Texto- entrevista: Lic. Kamala Bonifazi
Fotos: Willy Donzelli y Photo Johnny
JORGE IBAÑEZ
Diseñador de divas
Intrépido, altamente creativo, signado por una estrella que lo convirtió en el diseñador de las divas más rutilantes del país. Por su estilo propio marcado a fuego totalmente inconfundible, fue elegido por ellas definitivamente, y él con su varita mágica las hace lucir elegantísimas cuando posan ante la pantalla o se deslizan por las pasarelas.
Llegamos a su maison con la promesa de que nos recibiría. Su conocida biografía, una agenda apretadísima, la vidriera principal con un único vestido bordado y drapeado color pastel, y sus amplios roperos con un sinfín de diseños y colores nos hablaban de un exponente creativo de la haute couture argentina. Una vida profesional vertiginosa, de trabajo incesante parece ser la elegida por este talentoso diseñador argentino.
Al poco tiempo de nuestro arribo, Jorge Ibáñez llegó con su mascota de un blanco puro nieve entre sus brazos y celular en mano, comenzó a dar directivas para saciar las demandas de las mujeres que parecían requerirlo todas juntas.
Ya más tranquilo, con una señal de su brazo en alto, nos comunica que nos acerquemos para dar inicio a la entrevista. Ahora nuestro artista respira aliviado mientras nos invita a sentarnos a su lado en el elegante sillón principal del amplio show room.
K - Este año 2007 es un año clave en tu carrera, cumplís quince años junto a la moda de alta costura vistiendo a las mujeres más glamorosas del país…
J - Efectivamente, el 2007 es un año muy especial porque hace como vos decís, quince años que empecé con la moda, arranqué desde muy chico, a los veintidós. Fueron años de felicidad, de hacer lo que me gusta, lo cual no es algo menor.

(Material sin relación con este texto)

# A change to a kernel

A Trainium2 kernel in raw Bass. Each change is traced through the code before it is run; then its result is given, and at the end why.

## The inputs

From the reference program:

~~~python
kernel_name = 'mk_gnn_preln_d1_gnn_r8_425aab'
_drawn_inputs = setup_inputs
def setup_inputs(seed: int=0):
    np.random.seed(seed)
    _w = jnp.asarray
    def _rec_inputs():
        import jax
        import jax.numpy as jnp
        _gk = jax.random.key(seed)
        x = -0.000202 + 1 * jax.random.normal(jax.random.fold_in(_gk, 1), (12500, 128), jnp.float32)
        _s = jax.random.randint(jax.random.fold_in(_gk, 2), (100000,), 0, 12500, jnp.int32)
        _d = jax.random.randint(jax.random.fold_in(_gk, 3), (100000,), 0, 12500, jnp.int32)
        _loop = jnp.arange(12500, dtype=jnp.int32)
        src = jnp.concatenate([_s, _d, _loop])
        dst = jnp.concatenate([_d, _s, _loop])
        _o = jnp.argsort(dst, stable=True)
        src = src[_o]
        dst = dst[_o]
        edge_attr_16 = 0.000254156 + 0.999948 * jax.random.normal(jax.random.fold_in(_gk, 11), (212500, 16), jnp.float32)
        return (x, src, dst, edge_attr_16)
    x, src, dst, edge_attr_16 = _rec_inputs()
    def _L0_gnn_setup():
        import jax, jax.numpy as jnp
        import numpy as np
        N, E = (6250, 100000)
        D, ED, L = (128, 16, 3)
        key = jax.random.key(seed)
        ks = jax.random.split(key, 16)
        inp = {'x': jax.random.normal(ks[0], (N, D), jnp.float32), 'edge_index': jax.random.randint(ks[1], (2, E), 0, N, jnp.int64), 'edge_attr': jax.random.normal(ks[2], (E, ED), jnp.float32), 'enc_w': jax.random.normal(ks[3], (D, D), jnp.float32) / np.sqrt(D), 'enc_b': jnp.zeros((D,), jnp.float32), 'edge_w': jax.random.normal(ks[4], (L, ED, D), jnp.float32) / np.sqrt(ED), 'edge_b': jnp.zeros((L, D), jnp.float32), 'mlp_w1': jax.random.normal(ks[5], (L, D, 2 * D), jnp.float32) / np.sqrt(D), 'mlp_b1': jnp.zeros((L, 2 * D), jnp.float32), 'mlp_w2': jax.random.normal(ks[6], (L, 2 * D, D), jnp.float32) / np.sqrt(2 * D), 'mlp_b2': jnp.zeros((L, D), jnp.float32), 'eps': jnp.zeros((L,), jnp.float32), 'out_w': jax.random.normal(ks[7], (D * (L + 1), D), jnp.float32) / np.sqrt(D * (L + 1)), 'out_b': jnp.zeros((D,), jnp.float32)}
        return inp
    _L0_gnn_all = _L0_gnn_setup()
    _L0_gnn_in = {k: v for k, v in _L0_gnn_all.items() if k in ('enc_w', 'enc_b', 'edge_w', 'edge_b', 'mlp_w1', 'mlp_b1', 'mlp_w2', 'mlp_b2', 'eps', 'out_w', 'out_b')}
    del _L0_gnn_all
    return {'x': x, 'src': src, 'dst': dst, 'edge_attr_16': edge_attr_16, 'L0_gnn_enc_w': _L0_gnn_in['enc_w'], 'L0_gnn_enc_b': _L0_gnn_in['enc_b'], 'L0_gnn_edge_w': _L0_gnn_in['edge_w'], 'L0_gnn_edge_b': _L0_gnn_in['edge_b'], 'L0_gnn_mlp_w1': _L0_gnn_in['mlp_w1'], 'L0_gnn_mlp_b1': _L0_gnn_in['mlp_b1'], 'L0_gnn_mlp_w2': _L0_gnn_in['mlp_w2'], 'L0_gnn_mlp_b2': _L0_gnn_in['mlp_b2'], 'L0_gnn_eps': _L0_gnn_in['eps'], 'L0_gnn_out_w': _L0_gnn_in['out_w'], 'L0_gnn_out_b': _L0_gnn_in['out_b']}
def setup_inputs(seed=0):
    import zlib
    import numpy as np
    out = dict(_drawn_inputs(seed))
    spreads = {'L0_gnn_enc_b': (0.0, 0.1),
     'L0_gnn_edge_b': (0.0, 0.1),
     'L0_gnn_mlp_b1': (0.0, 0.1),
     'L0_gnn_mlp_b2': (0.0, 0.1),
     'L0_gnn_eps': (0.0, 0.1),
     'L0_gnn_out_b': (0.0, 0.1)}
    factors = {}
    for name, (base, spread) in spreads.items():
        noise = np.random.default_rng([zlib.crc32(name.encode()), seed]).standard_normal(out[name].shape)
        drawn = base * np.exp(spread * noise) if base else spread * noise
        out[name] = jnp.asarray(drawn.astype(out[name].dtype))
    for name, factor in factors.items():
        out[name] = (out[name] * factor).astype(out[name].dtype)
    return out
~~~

Es lo que más placer me da, te diría que me dedico a full. En este local empezamos en mayo del ’92 y a los dos meses ya estaba vistiendo a Mirtha Legrand, a los tres meses a Susana Giménez, para mí… imaginate, siendo tan jovencito… era como realizar un sueño increíble.
K - ¿Cómo fue que en tan corto tiempo llegaste al acceso directo de las divas más glamorosas de Argentina?
J - Fue muy curioso, Mirtha Legrand una noche, acá a media cuadra de mi local, tuvo un evento, una exposición, pasó por la puerta, vio un vestido en mi vidriera y le gustó. Un jueves vino su asistente de vestuario y me dijo: “Mirtha Legrand pasó anoche por acá y le encantaría vestirse con usted”, yo le respondí “bueno, perfecto ¿cuándo viene?”, “mañana”, me contestó. Yo no tenía medidas de ella ni nada, se las saqué a ojo, vino a probarse el viernes y el lunes empecé a trabajar con ella. Y nunca, hasta el día de hoy, ya hace quince años de esto, le he tomado las medidas, le pruebo todo y le queda perfecto. Así empecé. A los seis meses hice mi primer desfile, acá mismo en mi Maison, puse una pasarela con sillas a los costados y en primera fila estaban sentadas Mirtha Legrand, Susana Giménez, Graciela Borges. Modelaron las siete top del momento que eran Mariana Arias, Carolina Peleritti, Daniela Cardone, etc. y ya la revista Caras y otras sacaban páginas enteras de ese evento realizado por un chico de veintidós. Y al año hice mi primer gran desfile en el Hotel Alvear. Fue una carrera vertiginosa y al día de hoy te puedo decir que lo sigue siendo, porque mi vida es así; le pongo garra, pasión, obviamente que en estos quince años también tuve momentos adversos, pero los superé rápidamente.
K - ¿Qué cualidad hay en vos que las cautivó, siendo tan joven?
J - La virtud creo que es innata, es la creación, pero eso lo puede tener cualquier diseñador. Sin embargo creo que la cualidad de cualquier trabajo es la perseverancia, la constancia, las ganas que le pongas, y yo le puse eso, de todo un poco. A partir de ahí aparecieron más estrellas y clientas, después vino Graciela Alfano, Graciela Borges, Mariana Nannis, Nacha Guevara, Romina Gaetani…y la lista sería interminable.
K - Las telas que usás, tan impactantes, de colores y texturas muy sobrias ¿usualmente son nacionales o importadas?
J - Las telas por lo general son de afuera, y algunas pocas de aquí. Aparte uno las enriquece con un bordado, con un drapeado, con un corte bien hecho, eso es lo bueno que uno aporta. Por suerte ahora la industria argentina está reflotando, pero en otros años tuve que recurrir a telas de Francia, Suiza, Italia, donde se encuentran géneros nobles. Ojalá que el día de mañana haya otra vez una industria argentina porque nos va a beneficiar a todos.…
K - ¿Y a cuál de todas estas mujeres bellísimas argentinas te ha gustado más vestir?
J - Es muy difícil, cada una tiene su virtud, cada una muestra tu vestido por algún lado que de repente la otra no muestra, alguna va por el perfil más sexy, otra por el costado distinguido, o el desparpajo, por la elegancia, el glamour, por ser estrella, creo que cada una cumple su rol. Por ello no puedo decirte una en especial.
K - ¿Te han pedido alguna vez algo insólito?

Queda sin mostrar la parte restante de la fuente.